Salty, trembling, wide-eyed, ripping off the wet dress Jordan had made him wear, watched from heavy brush back along the stream bank. The horse he had trained to lie down in the ford and act lame—he had a way with animals as so many retarded folk did—came up and nudged him. He dropped the dress and stood there in his own clothes, ragged and patched, coll
arless shirt, frayed suspenders and skimpy trousers. He absently stroked the animal’s muzzle, automatically reached into his shirt pocket for some sugar and held out the handful of grains which the horse nuzzled eagerly. But Salty didn’t take his eyes off the ford where the outlaws were gathered around the wagon and the driver.
His heart was hammering in his ribs and he felt sick. He hadn’t known anyone was going to be killed. Jordan had told him they just wanted to stop the wagon. He hadn’t said why and he sure as hell hadn’t said anything about shooting.
Salty crouched there, stroking the horse’s neck, watching ...
“Where is it?” Mace Jordan growled at the driver, looking down at him with bleak eyes, water dripping from his face and the brim of his campaign hat.
“Where’s—what?” stammered the soaked and bleeding driver.
Jordan freed a boot from stirrup and kicked the man in the face, the leather skidding along his jaw and sending him floundering in the shallows. The driver crouched there, looking up fearfully at the four gun muzzles pointing at him.
“Look ... I dunno what you’re after,” he gasped. “Just me an’ my pards movin’ from Albany to take up homestead land outside of Longbow. We ain’t got much. You had no call to kill anyone. No damn call!”

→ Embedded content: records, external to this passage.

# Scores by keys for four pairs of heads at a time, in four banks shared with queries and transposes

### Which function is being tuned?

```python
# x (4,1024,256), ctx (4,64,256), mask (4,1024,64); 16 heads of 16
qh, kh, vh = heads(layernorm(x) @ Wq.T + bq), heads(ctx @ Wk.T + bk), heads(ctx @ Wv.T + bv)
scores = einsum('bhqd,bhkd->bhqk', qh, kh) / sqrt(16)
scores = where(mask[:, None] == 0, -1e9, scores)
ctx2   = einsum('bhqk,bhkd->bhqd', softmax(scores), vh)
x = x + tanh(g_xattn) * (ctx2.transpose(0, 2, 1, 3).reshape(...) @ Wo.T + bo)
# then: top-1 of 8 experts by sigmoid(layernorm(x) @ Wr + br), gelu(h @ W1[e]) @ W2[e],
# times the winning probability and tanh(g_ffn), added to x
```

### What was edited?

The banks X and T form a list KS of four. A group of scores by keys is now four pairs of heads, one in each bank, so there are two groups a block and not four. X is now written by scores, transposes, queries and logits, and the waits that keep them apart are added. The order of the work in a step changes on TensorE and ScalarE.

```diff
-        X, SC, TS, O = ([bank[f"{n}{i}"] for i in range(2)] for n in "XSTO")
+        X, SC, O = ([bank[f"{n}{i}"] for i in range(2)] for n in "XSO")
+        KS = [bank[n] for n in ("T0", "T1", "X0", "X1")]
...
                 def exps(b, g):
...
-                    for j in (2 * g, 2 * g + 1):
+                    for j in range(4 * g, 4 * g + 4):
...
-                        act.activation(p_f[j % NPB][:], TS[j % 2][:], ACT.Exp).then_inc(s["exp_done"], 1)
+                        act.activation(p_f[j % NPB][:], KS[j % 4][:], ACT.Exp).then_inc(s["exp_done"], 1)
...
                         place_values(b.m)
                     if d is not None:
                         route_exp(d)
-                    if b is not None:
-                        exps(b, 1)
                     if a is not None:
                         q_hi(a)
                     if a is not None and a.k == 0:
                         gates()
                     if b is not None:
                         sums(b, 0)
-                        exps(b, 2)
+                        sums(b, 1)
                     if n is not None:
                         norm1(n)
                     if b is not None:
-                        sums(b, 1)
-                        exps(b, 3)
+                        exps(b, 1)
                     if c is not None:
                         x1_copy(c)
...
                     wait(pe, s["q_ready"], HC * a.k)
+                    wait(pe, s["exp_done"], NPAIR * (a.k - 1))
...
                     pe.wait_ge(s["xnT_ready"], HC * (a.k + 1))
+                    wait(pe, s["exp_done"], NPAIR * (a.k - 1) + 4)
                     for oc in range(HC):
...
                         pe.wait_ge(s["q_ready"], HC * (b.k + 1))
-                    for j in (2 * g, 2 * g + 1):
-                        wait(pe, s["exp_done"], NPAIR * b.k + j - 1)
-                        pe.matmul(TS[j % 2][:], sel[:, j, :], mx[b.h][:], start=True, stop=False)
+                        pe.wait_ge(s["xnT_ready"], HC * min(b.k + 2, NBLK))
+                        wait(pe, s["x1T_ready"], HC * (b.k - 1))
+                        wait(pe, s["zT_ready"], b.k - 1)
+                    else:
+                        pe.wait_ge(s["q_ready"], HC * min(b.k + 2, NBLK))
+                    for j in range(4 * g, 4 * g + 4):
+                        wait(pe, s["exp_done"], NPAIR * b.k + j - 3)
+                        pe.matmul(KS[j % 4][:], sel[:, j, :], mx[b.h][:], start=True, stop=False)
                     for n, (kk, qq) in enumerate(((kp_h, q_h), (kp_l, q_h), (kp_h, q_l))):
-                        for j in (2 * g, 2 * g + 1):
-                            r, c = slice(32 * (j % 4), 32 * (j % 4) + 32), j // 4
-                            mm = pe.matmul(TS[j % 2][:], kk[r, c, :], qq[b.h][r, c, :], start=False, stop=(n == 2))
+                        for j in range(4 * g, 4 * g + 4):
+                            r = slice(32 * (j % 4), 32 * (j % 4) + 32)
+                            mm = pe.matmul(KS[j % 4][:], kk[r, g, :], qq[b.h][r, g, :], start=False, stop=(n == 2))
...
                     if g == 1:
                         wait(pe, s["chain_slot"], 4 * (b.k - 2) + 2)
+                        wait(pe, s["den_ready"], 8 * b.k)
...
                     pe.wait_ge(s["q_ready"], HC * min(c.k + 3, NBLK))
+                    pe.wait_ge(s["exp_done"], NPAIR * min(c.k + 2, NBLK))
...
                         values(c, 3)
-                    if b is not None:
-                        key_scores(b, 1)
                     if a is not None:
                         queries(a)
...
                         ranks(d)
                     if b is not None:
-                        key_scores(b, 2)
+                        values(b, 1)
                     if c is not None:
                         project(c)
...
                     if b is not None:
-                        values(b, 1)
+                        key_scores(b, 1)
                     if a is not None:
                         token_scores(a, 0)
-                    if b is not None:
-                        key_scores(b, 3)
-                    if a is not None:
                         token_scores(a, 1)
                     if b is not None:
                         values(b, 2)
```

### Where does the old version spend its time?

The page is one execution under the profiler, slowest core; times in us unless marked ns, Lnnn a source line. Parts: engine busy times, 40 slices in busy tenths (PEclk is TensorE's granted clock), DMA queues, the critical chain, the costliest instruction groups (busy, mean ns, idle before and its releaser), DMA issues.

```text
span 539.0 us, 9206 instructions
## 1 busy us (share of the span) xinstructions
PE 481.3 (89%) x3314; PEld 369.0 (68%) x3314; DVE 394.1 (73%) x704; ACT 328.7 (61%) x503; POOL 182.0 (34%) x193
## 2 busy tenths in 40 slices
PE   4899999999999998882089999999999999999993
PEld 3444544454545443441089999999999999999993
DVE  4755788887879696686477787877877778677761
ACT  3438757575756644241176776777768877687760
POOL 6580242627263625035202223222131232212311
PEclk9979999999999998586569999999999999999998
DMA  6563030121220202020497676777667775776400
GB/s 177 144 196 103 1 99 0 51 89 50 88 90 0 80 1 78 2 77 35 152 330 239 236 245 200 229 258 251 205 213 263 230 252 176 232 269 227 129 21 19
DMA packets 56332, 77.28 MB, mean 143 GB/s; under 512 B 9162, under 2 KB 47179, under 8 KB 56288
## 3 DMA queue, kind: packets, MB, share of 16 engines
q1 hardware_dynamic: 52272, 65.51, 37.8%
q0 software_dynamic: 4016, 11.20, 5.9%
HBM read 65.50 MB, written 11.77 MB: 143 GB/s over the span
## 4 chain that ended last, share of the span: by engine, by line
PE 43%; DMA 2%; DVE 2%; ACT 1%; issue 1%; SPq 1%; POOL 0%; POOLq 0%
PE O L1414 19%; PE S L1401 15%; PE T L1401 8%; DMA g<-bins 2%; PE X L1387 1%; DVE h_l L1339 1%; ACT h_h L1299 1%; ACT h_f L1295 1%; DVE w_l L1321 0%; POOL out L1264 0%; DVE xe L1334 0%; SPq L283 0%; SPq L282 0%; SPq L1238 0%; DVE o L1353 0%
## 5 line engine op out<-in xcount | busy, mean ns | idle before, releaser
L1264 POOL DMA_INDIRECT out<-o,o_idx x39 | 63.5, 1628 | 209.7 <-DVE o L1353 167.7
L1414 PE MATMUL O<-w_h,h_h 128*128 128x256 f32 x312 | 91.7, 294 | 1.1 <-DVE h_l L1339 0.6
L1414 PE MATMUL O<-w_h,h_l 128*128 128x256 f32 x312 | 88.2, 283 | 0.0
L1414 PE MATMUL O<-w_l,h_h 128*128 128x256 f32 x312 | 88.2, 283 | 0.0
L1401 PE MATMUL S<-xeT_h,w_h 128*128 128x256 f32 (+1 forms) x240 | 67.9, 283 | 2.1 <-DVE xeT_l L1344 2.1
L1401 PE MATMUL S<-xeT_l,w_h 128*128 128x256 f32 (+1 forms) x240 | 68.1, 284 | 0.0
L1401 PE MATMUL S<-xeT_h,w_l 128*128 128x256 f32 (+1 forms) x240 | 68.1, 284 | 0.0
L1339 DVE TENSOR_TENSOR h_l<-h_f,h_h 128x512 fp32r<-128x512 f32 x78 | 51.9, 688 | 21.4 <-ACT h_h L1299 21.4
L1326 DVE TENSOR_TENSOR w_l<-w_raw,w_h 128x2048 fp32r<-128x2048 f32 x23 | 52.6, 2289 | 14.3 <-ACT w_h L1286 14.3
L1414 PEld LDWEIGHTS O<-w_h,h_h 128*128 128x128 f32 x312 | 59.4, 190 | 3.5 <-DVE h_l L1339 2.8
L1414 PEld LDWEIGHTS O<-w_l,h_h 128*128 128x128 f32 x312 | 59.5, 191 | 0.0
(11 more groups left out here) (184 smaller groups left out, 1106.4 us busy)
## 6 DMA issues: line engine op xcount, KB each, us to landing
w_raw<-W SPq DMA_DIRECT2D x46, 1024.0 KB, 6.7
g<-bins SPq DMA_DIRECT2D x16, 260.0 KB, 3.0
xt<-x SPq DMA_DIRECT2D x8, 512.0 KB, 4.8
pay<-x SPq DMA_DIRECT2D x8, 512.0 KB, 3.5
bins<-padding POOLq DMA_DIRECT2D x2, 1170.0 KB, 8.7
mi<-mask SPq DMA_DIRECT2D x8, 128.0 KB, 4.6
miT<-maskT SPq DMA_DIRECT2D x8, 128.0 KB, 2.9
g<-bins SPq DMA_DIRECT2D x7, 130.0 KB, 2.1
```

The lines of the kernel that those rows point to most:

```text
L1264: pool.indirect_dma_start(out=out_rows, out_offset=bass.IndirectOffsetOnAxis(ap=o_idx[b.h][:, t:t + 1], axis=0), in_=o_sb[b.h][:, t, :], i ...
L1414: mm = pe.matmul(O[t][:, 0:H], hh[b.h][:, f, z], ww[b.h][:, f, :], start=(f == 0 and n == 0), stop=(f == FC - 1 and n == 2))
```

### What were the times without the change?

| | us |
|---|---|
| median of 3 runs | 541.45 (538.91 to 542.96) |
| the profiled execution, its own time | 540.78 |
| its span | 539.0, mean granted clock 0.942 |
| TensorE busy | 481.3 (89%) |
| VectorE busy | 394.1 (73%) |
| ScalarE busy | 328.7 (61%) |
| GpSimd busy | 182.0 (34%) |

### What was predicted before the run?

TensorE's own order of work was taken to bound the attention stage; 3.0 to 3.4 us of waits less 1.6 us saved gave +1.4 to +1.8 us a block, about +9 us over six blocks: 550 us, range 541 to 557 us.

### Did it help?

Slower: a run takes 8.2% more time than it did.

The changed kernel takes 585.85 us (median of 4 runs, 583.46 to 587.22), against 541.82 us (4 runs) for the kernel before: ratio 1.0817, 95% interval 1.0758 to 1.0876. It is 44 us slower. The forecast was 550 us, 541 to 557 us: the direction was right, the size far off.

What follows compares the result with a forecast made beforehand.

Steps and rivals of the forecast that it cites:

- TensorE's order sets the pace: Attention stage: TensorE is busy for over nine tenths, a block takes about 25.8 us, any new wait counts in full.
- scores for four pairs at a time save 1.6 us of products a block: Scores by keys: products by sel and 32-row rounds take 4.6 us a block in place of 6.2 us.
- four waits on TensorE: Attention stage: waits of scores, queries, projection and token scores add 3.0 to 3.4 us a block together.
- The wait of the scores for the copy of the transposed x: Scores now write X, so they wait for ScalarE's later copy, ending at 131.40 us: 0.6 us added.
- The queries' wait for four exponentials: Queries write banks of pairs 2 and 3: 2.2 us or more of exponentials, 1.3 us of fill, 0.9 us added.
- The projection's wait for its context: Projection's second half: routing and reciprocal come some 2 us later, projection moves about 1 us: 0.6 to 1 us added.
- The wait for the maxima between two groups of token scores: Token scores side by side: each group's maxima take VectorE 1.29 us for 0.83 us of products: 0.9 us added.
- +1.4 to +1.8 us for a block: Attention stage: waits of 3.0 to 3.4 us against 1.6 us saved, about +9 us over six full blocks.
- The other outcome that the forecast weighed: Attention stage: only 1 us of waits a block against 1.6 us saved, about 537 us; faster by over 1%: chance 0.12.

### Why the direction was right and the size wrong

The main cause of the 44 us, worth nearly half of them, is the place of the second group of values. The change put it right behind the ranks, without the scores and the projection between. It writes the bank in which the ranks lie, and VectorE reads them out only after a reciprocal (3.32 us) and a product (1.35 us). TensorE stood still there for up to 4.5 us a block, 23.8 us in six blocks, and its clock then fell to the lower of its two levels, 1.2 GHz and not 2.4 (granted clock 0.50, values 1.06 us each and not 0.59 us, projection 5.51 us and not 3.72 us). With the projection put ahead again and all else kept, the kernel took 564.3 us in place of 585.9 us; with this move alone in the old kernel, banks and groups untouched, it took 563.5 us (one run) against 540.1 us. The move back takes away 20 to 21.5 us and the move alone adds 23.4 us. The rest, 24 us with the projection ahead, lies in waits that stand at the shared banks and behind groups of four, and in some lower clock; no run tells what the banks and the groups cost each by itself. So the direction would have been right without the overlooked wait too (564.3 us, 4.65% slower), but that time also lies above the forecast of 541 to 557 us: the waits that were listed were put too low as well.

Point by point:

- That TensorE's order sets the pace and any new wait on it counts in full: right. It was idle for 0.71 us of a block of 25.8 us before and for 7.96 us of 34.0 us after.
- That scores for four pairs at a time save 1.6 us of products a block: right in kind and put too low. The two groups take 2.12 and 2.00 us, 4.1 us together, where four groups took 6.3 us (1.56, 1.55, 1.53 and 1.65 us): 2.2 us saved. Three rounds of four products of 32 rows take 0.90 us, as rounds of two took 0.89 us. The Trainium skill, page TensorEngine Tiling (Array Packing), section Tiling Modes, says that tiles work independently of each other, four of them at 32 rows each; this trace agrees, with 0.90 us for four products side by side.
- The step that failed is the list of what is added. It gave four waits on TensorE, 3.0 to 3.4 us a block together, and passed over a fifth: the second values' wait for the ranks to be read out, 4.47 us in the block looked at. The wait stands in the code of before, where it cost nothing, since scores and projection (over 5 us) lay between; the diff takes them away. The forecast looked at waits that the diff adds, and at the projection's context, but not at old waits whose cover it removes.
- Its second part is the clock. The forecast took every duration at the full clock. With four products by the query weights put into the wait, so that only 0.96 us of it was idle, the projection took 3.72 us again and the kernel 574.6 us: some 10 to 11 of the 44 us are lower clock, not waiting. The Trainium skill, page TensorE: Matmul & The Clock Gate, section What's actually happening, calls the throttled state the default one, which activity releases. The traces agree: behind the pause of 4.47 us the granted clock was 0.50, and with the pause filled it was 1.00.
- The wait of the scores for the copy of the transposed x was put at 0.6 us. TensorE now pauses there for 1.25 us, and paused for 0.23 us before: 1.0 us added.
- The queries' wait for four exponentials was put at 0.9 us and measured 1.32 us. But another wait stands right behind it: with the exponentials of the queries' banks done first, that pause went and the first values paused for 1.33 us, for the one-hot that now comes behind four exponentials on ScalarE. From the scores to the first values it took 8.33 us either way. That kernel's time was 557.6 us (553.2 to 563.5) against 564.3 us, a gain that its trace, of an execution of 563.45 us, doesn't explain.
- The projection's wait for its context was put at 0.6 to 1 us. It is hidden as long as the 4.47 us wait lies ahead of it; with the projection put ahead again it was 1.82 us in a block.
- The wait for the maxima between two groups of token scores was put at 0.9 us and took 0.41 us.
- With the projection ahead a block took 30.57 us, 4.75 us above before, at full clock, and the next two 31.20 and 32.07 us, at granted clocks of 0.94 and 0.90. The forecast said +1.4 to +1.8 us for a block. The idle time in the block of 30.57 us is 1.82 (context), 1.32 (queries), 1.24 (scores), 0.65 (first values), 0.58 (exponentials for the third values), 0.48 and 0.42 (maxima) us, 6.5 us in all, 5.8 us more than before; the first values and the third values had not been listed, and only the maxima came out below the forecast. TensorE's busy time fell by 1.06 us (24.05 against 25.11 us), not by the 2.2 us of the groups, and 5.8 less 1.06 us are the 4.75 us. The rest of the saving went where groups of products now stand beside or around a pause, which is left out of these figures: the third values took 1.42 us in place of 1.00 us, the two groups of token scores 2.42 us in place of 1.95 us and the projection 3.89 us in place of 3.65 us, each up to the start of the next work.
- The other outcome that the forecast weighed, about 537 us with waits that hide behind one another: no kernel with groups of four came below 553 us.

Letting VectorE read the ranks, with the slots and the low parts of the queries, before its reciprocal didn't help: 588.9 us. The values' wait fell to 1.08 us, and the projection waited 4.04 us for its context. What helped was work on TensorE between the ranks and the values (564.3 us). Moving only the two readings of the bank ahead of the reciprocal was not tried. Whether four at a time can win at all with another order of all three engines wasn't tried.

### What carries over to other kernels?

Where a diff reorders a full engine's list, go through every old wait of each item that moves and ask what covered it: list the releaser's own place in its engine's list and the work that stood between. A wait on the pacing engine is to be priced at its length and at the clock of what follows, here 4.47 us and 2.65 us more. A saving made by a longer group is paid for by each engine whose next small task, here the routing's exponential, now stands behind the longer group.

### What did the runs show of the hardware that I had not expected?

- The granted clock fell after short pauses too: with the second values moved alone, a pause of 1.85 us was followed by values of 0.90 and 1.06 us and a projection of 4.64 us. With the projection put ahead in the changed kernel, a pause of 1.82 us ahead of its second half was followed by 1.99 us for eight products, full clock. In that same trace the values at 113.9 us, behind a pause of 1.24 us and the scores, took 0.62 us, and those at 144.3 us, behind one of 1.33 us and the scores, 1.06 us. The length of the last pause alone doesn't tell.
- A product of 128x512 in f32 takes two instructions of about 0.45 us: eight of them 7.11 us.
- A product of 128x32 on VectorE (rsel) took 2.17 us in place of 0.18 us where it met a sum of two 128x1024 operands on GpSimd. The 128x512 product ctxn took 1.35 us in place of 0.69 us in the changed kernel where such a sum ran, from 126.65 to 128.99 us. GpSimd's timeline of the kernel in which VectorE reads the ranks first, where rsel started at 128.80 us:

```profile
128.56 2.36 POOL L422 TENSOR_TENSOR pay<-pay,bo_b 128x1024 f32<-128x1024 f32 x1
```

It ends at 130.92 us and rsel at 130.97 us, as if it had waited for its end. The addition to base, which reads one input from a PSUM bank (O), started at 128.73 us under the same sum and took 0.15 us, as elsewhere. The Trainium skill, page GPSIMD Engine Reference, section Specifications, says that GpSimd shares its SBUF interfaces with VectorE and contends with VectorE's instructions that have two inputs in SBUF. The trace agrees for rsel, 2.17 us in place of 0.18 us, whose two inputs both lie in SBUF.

Jordan’s facial expression didn’t change. The gun in his hand blasted suddenly and the driver was kicked violently by striking lead. His body jerked and flailed and water sprayed. He lay there on his back in the shallows, groaning, blood from the wound in his shattered right shoulder clouding the water.
“That’s only a start,” Jordan said matter-of-factly. “You got another shoulder yet, two hands, two elbow joints, couple of knees, a belly, two ears ... Aw, man, I can make a real mess of you. An’ I damn sure will less you show some sense.”
Jordan lifted his rifle again and the driver raked his pain filled eyes around at the other killers, knowing he didn’t have a prayer. He lifted his left hand out of the water.